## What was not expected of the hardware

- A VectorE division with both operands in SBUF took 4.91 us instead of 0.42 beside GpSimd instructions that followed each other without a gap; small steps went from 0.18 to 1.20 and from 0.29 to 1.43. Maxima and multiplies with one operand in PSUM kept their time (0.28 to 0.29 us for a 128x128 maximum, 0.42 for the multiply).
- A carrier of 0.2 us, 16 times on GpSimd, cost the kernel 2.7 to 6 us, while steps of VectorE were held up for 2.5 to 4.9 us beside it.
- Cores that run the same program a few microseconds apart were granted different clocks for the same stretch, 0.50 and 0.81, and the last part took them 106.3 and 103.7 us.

==

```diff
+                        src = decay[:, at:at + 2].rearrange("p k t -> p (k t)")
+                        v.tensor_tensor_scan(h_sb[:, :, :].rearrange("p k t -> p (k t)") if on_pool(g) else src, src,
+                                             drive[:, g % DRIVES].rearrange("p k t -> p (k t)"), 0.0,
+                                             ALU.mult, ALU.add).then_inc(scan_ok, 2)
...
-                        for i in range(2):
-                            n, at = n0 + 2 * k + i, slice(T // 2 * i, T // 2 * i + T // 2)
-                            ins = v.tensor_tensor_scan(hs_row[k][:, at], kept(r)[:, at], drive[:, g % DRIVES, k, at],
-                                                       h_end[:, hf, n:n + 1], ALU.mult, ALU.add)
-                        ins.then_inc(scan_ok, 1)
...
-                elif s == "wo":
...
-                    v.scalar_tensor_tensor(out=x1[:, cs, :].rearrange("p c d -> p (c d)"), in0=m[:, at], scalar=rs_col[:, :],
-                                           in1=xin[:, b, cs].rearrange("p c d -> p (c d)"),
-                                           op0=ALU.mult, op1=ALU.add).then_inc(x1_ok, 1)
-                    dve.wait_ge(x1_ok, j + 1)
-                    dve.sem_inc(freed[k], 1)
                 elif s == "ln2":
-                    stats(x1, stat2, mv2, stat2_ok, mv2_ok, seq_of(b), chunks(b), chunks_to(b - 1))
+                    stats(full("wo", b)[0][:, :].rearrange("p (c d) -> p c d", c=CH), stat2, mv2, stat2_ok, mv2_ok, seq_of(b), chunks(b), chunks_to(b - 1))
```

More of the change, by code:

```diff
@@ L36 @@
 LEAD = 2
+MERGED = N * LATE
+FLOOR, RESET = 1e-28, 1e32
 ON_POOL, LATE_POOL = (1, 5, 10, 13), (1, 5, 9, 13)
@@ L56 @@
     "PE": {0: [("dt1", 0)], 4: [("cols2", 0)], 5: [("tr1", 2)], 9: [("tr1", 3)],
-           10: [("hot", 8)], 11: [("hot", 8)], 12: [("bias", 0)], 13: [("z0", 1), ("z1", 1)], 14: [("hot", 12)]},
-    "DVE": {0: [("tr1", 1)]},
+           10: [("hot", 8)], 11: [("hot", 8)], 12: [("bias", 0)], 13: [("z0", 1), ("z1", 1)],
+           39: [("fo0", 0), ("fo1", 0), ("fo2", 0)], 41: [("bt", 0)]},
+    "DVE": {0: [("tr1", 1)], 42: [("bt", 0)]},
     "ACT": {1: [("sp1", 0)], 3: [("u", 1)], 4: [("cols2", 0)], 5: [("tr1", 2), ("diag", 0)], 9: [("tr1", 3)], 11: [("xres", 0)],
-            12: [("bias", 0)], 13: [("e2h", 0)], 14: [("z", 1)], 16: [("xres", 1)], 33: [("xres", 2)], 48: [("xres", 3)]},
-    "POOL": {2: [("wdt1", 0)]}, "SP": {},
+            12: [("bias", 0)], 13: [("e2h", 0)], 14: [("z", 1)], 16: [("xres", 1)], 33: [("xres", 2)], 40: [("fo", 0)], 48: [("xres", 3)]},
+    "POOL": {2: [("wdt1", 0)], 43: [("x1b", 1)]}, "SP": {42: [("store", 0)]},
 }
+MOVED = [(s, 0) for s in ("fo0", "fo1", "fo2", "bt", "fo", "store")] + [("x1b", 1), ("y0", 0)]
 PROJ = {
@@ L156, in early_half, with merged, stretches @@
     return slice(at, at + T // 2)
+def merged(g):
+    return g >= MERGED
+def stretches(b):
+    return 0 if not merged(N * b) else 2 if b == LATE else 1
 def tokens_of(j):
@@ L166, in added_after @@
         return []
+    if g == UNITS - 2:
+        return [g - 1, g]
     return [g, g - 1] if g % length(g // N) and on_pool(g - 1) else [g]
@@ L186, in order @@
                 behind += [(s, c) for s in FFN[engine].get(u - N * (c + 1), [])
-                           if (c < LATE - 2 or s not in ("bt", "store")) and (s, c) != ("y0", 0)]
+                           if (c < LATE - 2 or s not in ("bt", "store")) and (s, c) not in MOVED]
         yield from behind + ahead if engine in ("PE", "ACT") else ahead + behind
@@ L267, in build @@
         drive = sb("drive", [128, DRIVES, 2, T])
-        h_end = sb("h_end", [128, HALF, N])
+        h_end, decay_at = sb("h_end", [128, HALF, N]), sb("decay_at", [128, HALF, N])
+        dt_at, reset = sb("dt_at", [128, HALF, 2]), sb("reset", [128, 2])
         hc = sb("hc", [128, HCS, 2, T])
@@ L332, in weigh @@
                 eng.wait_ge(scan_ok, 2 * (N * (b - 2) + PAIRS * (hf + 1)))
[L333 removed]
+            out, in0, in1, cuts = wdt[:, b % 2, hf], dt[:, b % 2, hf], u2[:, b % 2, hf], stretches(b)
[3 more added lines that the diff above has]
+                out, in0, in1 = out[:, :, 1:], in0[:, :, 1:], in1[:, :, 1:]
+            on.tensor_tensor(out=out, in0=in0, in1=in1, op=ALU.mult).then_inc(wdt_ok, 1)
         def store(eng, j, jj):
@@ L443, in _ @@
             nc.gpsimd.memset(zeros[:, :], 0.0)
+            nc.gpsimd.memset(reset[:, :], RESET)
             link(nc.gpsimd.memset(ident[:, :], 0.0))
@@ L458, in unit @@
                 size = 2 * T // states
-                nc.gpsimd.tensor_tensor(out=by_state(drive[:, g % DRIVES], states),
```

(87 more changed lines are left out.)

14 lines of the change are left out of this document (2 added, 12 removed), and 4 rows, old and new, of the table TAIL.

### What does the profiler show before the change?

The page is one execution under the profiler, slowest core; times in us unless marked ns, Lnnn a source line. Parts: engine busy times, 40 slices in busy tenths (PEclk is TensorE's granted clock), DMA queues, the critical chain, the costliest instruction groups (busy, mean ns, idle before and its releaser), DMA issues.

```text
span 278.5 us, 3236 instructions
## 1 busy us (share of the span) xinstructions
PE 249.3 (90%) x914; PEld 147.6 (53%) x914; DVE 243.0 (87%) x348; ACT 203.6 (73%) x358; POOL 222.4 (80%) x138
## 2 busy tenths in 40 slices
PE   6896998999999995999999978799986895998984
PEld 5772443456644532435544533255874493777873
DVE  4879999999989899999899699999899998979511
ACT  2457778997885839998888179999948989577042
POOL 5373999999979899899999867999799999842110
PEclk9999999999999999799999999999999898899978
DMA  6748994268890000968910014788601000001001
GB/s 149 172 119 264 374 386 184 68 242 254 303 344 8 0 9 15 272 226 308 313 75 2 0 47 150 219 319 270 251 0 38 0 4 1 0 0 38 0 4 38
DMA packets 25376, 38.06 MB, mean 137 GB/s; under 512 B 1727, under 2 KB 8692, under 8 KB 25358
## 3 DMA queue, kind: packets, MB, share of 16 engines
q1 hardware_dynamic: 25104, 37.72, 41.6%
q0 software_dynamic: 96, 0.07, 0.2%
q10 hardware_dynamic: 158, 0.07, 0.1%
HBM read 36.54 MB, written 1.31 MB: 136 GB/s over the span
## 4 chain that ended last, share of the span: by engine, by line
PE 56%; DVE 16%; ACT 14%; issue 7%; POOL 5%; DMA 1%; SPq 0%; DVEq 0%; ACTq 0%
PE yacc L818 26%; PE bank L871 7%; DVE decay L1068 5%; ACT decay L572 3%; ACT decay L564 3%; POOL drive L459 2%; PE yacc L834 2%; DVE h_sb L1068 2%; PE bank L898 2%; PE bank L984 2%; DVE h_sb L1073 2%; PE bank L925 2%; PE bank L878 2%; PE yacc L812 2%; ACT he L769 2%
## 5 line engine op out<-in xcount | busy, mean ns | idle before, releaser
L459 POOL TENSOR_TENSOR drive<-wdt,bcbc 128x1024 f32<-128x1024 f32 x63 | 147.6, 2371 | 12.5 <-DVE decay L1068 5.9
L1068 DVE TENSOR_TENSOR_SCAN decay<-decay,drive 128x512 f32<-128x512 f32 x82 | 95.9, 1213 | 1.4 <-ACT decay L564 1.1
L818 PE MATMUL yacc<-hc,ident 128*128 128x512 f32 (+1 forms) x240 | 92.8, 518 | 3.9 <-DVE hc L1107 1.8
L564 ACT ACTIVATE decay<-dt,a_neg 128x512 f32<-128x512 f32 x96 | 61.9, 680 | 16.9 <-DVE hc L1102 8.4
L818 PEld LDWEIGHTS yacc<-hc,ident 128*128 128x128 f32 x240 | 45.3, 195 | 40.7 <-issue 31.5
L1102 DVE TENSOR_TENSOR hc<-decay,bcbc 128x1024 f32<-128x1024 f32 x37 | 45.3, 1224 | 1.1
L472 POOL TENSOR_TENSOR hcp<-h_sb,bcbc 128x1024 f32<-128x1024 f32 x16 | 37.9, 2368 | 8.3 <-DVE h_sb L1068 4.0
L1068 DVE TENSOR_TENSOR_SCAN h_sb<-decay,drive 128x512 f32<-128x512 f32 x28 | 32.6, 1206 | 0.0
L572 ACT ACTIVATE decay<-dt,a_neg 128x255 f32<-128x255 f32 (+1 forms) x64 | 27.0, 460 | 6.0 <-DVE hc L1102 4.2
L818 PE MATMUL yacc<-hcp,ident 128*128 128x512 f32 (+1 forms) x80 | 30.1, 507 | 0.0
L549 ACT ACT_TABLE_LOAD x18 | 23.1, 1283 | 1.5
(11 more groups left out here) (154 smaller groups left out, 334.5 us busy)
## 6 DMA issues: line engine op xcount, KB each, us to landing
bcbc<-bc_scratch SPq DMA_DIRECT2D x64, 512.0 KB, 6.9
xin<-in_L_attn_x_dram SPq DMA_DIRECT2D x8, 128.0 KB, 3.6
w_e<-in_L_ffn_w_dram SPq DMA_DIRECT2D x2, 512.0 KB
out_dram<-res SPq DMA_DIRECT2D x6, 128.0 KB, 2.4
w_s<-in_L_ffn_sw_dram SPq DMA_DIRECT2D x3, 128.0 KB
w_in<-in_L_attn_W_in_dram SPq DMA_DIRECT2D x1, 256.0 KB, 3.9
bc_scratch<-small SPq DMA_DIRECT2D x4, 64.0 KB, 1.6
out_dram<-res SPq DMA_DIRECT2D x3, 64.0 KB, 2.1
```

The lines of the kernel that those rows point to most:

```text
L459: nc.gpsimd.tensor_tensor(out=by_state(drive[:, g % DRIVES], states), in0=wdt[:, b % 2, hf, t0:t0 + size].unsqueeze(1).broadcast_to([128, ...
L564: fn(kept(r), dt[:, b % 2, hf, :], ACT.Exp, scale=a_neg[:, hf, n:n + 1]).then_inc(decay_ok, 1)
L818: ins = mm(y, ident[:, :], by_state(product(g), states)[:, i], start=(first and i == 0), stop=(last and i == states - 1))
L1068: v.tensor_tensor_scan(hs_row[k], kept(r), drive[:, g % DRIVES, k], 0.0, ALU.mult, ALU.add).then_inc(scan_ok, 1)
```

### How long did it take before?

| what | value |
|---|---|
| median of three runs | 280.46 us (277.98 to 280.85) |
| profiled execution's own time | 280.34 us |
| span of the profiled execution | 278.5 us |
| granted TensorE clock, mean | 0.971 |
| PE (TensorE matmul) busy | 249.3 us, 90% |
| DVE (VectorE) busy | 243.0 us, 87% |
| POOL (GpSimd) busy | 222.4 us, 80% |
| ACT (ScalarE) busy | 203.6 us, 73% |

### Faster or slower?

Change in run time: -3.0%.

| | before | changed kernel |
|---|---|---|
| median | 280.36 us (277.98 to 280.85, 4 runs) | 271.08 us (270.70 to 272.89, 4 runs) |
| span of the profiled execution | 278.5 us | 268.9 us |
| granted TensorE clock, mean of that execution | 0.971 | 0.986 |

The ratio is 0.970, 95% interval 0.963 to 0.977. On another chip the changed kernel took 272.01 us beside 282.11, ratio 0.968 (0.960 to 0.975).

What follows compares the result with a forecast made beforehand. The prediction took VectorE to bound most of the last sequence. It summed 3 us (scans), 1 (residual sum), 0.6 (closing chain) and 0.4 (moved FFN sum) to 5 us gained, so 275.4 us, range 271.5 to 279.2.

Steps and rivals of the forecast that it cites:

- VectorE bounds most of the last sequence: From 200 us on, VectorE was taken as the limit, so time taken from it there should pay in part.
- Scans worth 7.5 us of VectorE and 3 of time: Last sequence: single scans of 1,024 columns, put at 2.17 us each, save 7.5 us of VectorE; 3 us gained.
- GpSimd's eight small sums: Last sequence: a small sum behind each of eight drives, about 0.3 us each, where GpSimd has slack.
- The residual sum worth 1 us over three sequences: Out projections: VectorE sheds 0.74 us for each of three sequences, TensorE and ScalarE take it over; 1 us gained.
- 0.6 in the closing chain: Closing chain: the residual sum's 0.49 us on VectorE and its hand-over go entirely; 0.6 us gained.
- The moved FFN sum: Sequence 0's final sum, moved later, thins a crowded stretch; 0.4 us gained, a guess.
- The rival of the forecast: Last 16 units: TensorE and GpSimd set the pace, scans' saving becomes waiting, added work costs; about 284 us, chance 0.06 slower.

--

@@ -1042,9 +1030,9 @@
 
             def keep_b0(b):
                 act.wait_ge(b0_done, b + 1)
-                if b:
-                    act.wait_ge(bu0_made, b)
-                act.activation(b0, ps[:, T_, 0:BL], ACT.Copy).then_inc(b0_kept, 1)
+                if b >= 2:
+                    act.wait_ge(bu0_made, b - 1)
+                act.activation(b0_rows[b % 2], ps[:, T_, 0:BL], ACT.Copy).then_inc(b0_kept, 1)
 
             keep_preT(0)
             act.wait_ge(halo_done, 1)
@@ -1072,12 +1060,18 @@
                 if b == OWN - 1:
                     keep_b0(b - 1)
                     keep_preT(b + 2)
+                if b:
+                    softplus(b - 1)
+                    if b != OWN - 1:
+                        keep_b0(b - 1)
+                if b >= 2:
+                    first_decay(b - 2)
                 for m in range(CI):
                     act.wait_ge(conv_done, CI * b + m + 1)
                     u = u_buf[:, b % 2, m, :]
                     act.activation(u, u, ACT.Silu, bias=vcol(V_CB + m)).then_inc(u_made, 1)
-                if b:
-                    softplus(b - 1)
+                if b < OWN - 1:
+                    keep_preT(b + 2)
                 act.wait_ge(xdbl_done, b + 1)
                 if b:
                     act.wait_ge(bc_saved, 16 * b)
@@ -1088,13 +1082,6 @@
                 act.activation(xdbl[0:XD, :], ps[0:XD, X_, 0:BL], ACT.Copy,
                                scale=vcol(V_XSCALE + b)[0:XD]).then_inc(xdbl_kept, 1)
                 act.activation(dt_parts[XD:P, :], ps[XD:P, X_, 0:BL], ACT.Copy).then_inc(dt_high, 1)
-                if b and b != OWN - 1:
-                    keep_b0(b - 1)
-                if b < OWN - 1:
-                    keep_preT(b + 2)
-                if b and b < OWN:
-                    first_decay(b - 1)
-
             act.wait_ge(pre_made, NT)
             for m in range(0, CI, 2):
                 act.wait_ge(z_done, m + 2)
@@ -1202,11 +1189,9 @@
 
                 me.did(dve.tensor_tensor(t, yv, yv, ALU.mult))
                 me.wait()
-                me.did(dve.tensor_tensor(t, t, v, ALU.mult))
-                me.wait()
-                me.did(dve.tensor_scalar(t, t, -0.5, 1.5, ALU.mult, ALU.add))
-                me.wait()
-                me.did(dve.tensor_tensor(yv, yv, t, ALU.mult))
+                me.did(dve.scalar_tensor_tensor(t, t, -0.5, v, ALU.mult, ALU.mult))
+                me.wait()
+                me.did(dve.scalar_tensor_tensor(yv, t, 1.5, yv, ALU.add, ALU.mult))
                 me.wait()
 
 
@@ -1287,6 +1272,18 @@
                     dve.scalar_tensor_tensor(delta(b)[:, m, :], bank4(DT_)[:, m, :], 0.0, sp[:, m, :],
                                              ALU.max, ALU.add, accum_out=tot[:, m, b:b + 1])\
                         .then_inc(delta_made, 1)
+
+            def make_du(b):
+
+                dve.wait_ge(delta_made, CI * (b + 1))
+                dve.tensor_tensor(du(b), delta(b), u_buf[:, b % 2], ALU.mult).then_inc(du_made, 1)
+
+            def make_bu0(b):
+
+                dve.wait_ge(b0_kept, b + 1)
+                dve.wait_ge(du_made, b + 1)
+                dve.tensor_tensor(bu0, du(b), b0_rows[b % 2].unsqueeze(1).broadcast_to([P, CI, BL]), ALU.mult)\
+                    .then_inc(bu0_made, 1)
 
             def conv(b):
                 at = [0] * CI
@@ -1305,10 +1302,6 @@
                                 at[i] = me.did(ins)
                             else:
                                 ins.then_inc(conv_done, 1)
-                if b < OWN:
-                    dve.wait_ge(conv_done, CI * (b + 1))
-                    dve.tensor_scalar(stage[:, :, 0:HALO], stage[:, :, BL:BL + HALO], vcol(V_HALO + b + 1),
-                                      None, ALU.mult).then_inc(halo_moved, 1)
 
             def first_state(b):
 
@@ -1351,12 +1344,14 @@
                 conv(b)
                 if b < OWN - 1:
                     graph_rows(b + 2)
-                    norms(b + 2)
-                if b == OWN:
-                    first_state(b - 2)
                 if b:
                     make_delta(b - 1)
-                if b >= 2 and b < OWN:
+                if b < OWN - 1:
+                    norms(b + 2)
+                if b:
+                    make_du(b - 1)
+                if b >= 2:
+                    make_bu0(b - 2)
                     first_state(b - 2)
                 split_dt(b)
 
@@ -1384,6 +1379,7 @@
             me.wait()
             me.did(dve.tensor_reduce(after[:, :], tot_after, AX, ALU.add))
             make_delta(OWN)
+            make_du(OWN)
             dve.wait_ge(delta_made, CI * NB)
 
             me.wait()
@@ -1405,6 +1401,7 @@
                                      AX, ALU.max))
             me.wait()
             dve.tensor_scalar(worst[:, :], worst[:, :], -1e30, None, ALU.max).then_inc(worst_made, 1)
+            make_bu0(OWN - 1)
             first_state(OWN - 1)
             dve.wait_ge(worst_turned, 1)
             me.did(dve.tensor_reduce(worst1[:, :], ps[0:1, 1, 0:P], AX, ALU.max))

* **Your assignment**
Take each line of the material that contains the word "return" and list it.

* **Reply**
     return slice(at, at + T // 2)
+    return g >= MERGED
+    return 0 if not merged(N * b) else 2 if b == LATE else 1
         return []
+        return [g - 1, g]
     return [g, g - 1] if g % length(g // N) and on_pool(g - 1) else [g]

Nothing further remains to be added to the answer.